Re: Number of reduce tasks

Posted by Dmitriy Ryaboy <dv...@gmail.com>.

That being said, some operators such as "group all" and limit, do require using only 1 reducer, by nature. So it depends on what your script is doing. 

On Jun 1, 2012, at 12:26 PM, Prashant Kommireddi <pr...@gmail.com> wrote:

> Automatic Heuristic works the same in 0.9.1
> http://pig.apache.org/docs/r0.9.1/perf.html#parallel, but you might be
> better off setting it manually looking at job tracker counters.
> 
> You should be fine with using PARALLEL for any of the operators mentioned
> on the doc.
> 
> -Prashant
> 
> 
> On Fri, Jun 1, 2012 at 12:19 PM, Pankaj Gupta <pa...@brightroll.com> wrote:
> 
>> Hi Prashant,
>> 
>> Thanks for the tips. We haven't moved to Pig 0.10.0 yet, but seems like a
>> very useful upgrade. For the moment though it seems that I should be able
>> to use the 1GB per reducer heuristic and specify the number of reducers in
>> Pig 0.9.1 by using the PARALLEL clause in the Pig script. Does this sound
>> right?
>> 
>> Thanks,
>> Pankaj
>> 
>> 
>> On Jun 1, 2012, at 12:03 PM, Prashant Kommireddi wrote:
>> 
>>> Also, please note default number of reducers are based on input dataset.
>> In
>>> the basic case, Pig will "automatically" spawn a reducer for each GB of
>>> input, so if your input dataset size is 500 GB you should see 500
>> reducers
>>> being spawned (though this is excessive in a lot of cases).
>>> 
>>> This document talks about parallelism
>>> http://pig.apache.org/docs/r0.10.0/perf.html#parallel
>>> 
>>> Setting the right number of reducers (PARALLEL or set default_parallel)
>>> depends on what you are doing with it. If the reducer is CPU intensive
>> (may
>>> be a complex UDF running on reducer side), you would probably spawn more
>>> reducers. Otherwise (in most cases), the suggestion in the doc (1 GB per
>>> reducer) holds good for regular aggregations (SUM, COUNT..).
>>> 
>>> 
>>>  1. Take a look at Reduce Shuffle Bytes for the job on JobTracker
>>>  2. Re-run the job by setting default_parallel to -> 1 reducer per 1 GB
>>>  of reduce shuffle bytes and see if it performs well
>>>  3. If not, adjust it according to your Reducer heap size. More the
>> heap,
>>>  less is the data spilled to disk.
>>> 
>>> There are a few more properties on the Reduce side (buffer size etc) but
>>> that probably is not required to start with.
>>> 
>>> Thanks,
>>> 
>>> Prashant
>>> 
>>> 
>>> 
>>> 
>>> On Fri, Jun 1, 2012 at 11:49 AM, Jonathan Coveney <jcoveney@gmail.com
>>> wrote:
>>> 
>>>> Pankaj,
>>>> 
>>>> What version of pig are you using?

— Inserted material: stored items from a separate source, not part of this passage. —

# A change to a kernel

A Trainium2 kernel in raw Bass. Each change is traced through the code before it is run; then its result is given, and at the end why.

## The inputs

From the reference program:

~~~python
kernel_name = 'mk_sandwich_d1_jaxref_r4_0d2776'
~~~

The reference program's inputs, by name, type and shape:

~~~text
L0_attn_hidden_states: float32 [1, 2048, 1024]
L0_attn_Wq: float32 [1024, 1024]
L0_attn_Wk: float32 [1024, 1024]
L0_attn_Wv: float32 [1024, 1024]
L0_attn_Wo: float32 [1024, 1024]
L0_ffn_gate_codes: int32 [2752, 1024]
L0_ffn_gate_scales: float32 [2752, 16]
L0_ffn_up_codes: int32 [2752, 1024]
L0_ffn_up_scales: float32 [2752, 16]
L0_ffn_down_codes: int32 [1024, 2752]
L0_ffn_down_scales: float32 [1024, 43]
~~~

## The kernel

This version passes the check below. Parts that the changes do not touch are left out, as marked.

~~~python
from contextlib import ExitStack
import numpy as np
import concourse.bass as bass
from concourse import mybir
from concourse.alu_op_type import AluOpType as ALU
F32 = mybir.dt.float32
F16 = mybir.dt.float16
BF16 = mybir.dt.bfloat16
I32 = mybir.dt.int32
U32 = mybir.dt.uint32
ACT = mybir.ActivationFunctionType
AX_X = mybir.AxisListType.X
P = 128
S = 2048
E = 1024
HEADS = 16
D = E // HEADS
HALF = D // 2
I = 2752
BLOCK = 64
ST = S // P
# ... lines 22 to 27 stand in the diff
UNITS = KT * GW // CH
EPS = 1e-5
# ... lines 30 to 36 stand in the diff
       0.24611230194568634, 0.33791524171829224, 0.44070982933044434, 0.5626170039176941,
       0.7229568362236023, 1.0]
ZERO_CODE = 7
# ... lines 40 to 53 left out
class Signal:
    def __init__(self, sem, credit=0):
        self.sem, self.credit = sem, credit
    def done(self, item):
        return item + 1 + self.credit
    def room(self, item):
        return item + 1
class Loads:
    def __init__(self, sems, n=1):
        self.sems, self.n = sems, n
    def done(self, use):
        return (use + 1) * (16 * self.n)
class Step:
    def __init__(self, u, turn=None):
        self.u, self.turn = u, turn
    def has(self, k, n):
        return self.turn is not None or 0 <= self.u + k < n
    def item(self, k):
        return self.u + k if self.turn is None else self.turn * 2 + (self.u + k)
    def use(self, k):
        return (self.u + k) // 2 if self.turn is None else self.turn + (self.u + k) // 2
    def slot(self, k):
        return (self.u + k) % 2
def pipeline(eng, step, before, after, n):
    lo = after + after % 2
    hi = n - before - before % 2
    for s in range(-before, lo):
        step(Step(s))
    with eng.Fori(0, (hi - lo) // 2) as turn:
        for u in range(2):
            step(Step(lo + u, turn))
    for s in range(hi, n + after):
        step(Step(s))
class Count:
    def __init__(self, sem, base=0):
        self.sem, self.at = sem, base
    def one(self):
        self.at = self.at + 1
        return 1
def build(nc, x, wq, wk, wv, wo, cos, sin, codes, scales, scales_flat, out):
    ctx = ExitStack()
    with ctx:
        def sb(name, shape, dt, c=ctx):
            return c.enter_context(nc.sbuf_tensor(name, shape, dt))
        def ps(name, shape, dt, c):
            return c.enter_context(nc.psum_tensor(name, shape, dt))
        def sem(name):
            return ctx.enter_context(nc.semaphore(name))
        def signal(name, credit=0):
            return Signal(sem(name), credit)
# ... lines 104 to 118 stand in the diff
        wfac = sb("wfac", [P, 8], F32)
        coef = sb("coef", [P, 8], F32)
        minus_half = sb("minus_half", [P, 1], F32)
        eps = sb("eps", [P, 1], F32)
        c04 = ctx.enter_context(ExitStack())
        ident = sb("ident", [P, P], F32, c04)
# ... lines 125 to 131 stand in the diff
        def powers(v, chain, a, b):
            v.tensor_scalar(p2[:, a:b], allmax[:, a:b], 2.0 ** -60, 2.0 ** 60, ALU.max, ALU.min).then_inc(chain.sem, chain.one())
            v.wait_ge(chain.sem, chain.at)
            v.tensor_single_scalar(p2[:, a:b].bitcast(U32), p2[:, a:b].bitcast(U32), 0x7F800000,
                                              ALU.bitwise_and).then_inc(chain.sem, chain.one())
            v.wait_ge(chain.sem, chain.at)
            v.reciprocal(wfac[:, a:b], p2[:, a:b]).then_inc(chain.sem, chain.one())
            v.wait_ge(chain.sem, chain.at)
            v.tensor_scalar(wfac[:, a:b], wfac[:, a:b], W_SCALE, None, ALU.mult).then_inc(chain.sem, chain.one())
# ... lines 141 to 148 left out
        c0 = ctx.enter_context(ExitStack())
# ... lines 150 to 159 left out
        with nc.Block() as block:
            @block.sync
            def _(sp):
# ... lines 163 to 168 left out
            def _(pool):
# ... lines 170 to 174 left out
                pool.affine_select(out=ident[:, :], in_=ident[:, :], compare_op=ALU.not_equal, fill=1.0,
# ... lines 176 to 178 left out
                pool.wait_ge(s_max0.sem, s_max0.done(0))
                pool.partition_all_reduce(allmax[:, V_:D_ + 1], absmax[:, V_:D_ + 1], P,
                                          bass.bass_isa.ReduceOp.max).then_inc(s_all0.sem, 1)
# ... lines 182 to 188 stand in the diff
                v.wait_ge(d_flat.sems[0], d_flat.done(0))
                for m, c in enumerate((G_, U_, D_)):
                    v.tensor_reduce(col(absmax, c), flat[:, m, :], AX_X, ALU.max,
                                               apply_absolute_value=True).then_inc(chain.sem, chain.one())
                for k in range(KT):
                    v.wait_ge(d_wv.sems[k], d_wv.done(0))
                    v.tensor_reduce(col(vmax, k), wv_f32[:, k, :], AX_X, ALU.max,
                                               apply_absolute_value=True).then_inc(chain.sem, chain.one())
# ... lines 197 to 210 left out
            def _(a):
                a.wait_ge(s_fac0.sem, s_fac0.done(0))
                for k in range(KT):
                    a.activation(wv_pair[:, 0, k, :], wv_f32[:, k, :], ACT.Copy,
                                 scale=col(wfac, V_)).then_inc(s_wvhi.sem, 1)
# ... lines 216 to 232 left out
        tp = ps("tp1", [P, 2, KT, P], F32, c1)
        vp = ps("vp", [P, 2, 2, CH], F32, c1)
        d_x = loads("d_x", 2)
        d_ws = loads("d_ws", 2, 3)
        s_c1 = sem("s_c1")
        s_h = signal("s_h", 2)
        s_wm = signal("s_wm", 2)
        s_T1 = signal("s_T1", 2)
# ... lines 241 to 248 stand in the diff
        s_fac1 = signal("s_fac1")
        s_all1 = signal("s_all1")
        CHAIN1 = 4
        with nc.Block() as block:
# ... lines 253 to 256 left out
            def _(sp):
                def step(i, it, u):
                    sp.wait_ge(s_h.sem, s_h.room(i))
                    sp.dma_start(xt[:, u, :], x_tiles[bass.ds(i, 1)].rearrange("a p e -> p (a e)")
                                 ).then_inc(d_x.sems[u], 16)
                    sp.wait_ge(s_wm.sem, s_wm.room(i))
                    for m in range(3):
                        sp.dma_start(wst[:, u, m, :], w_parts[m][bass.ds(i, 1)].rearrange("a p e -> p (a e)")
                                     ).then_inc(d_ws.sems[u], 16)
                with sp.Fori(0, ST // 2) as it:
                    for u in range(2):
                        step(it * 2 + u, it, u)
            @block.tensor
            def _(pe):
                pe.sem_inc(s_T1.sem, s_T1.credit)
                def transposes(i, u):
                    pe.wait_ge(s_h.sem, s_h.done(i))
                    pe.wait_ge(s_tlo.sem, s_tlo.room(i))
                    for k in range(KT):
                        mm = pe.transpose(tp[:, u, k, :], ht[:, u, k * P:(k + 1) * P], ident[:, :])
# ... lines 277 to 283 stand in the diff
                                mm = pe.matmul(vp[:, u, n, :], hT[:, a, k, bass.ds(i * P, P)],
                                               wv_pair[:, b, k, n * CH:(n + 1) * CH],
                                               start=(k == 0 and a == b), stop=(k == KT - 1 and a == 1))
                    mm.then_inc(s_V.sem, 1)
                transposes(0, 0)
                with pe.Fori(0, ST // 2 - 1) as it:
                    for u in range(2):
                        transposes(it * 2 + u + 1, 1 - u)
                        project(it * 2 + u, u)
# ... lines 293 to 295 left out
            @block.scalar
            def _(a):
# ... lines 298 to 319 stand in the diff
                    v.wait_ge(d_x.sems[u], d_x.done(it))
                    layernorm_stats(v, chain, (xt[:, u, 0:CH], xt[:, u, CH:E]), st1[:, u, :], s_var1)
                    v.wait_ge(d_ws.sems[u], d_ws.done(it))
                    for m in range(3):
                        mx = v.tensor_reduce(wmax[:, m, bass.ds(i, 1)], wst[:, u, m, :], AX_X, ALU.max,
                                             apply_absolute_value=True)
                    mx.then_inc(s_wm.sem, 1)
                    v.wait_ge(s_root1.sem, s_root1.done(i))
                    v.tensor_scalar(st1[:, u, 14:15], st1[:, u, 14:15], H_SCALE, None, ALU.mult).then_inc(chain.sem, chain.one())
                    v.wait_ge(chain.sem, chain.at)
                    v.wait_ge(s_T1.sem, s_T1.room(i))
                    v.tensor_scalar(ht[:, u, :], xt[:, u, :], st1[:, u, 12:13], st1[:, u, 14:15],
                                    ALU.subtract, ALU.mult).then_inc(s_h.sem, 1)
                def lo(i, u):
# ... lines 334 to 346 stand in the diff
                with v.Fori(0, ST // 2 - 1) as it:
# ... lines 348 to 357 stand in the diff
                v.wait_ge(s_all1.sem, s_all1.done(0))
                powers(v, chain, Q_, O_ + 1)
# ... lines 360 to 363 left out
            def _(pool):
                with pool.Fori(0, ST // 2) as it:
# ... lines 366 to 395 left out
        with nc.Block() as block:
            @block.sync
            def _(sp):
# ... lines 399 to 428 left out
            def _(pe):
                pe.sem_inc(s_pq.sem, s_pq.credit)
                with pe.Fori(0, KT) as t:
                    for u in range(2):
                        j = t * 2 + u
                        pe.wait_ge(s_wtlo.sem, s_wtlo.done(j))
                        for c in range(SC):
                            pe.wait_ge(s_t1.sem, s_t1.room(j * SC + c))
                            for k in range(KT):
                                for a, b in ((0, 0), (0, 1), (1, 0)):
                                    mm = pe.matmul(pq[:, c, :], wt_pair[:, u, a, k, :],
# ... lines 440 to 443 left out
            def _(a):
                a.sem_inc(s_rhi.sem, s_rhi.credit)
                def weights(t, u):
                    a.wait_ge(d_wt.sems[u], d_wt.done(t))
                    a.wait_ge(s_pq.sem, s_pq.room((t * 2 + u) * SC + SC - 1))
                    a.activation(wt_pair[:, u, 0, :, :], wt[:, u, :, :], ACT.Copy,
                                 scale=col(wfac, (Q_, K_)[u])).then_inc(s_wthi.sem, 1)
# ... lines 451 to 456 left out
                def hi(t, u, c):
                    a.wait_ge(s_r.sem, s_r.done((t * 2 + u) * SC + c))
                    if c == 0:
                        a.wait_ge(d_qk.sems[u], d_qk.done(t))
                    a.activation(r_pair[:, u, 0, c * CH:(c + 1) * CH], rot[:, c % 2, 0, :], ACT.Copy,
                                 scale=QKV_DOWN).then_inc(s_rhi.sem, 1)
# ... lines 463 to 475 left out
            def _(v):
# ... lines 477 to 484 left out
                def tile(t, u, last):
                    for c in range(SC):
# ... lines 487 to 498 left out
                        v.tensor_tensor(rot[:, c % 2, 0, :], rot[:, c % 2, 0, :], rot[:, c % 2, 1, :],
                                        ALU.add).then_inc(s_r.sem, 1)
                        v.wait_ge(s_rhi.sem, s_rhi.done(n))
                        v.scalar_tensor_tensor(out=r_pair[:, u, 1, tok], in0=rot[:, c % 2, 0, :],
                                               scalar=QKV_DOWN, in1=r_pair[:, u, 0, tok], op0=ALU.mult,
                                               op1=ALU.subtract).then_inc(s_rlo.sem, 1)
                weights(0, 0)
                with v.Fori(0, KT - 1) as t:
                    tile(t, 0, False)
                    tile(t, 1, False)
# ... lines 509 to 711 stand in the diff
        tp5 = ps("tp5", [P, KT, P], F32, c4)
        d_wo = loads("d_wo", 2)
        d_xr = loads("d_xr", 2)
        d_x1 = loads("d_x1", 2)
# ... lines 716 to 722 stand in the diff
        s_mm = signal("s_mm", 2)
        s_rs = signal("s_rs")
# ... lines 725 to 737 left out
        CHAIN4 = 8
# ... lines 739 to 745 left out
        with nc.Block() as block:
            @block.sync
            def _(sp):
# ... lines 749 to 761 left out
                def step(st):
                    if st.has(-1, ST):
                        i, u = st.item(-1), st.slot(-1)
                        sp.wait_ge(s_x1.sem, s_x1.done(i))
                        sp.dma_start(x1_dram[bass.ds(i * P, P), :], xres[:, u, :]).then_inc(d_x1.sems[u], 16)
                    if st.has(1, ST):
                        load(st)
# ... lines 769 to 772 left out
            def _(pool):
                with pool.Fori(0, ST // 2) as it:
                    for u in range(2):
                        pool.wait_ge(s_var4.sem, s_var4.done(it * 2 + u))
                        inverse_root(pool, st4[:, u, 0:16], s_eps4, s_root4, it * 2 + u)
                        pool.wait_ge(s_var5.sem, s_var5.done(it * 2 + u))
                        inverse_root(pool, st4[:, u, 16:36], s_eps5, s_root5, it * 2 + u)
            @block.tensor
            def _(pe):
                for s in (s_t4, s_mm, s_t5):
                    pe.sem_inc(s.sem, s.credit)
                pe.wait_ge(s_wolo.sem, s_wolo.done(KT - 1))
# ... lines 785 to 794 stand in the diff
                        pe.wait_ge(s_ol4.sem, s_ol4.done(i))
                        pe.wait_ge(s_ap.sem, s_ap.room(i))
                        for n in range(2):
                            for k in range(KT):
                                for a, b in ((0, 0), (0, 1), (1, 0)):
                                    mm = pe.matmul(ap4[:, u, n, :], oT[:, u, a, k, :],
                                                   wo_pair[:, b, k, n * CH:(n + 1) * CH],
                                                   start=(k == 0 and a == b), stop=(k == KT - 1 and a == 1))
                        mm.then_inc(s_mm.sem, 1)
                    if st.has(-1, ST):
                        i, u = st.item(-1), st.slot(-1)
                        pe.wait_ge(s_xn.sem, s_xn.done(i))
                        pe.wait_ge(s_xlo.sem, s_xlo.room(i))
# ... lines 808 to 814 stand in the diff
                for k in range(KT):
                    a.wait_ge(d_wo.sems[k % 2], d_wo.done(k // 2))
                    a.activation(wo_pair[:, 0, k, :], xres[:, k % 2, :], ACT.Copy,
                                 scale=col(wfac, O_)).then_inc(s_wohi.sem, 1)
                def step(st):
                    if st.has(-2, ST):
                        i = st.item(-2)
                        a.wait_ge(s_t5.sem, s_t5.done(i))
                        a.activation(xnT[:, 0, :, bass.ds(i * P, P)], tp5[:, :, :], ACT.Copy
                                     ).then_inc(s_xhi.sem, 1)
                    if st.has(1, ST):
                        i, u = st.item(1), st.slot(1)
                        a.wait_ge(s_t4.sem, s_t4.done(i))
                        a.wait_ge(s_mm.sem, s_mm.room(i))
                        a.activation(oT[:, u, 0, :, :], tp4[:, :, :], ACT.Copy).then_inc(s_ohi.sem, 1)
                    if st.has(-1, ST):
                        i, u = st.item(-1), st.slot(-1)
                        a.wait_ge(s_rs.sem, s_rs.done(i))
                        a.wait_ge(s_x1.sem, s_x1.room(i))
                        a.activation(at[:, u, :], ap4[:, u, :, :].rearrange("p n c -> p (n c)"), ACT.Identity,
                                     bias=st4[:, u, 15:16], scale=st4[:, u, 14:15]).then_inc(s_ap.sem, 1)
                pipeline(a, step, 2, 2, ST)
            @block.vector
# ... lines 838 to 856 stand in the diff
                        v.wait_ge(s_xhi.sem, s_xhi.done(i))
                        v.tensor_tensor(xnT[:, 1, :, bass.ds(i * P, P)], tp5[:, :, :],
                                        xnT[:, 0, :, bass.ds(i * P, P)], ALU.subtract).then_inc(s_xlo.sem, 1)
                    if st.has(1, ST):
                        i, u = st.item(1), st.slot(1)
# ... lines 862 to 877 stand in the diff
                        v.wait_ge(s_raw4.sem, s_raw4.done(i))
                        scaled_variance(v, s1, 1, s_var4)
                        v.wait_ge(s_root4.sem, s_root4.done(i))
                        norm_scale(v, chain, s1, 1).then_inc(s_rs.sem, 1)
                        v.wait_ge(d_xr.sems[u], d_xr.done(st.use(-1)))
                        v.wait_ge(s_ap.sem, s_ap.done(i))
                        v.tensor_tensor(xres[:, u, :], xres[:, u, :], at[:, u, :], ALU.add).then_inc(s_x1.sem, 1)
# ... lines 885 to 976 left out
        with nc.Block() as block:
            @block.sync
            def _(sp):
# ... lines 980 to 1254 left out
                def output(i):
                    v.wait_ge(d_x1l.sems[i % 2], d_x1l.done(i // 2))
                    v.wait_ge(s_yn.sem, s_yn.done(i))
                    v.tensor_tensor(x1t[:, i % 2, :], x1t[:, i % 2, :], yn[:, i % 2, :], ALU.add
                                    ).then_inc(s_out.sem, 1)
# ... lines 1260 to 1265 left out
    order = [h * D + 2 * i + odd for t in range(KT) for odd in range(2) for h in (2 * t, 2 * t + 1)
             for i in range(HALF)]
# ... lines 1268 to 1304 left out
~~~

In later versions of pig, it should
>> have
>>>> some logic around automatically setting parallelisms (though sometimes
>>>> these heuristics will be wrong).
>>>> 
>>>> There are also some operations which will force you to use 1 reducer. It
>>>> depends on what your script is doing.
>>>> 
>>>> 2012/6/1 Pankaj Gupta <pa...@brightroll.com>
>>>> 
>>>>> Hi,
>>>>> 
>>>>> I just realized that one of my large scale pig jobs that has 100K map
>>>> jobs
>>>>> actually only has one reduce task. Reading the documentation I see that
>>>> the
>>>>> number of reduce tasks is defined by the PARALLEL clause whose default
>>>>> value is 1. I have a few questions around this:
>>>>> 
>>>>> # Why is the default value of reduce tasks 1?
>>>>> # (Related to first question) Why aren't reduce tasks parallelized
>>>>> automatically in Pig?
>>>>> # How do I choose a good value of reduce tasks for my pig jobs?
>>>>> 
>>>>> Thanks in Advance,
>>>>> Pankaj
>>>> 
>> 
>>

Re: Number of reduce tasks

Posted by Prashant Kommireddi <pr...@gmail.com>.

Automatic Heuristic works the same in 0.9.1
http://pig.apache.org/docs/r0.9.1/perf.html#parallel, but you might be
better off setting it manually looking at job tracker counters.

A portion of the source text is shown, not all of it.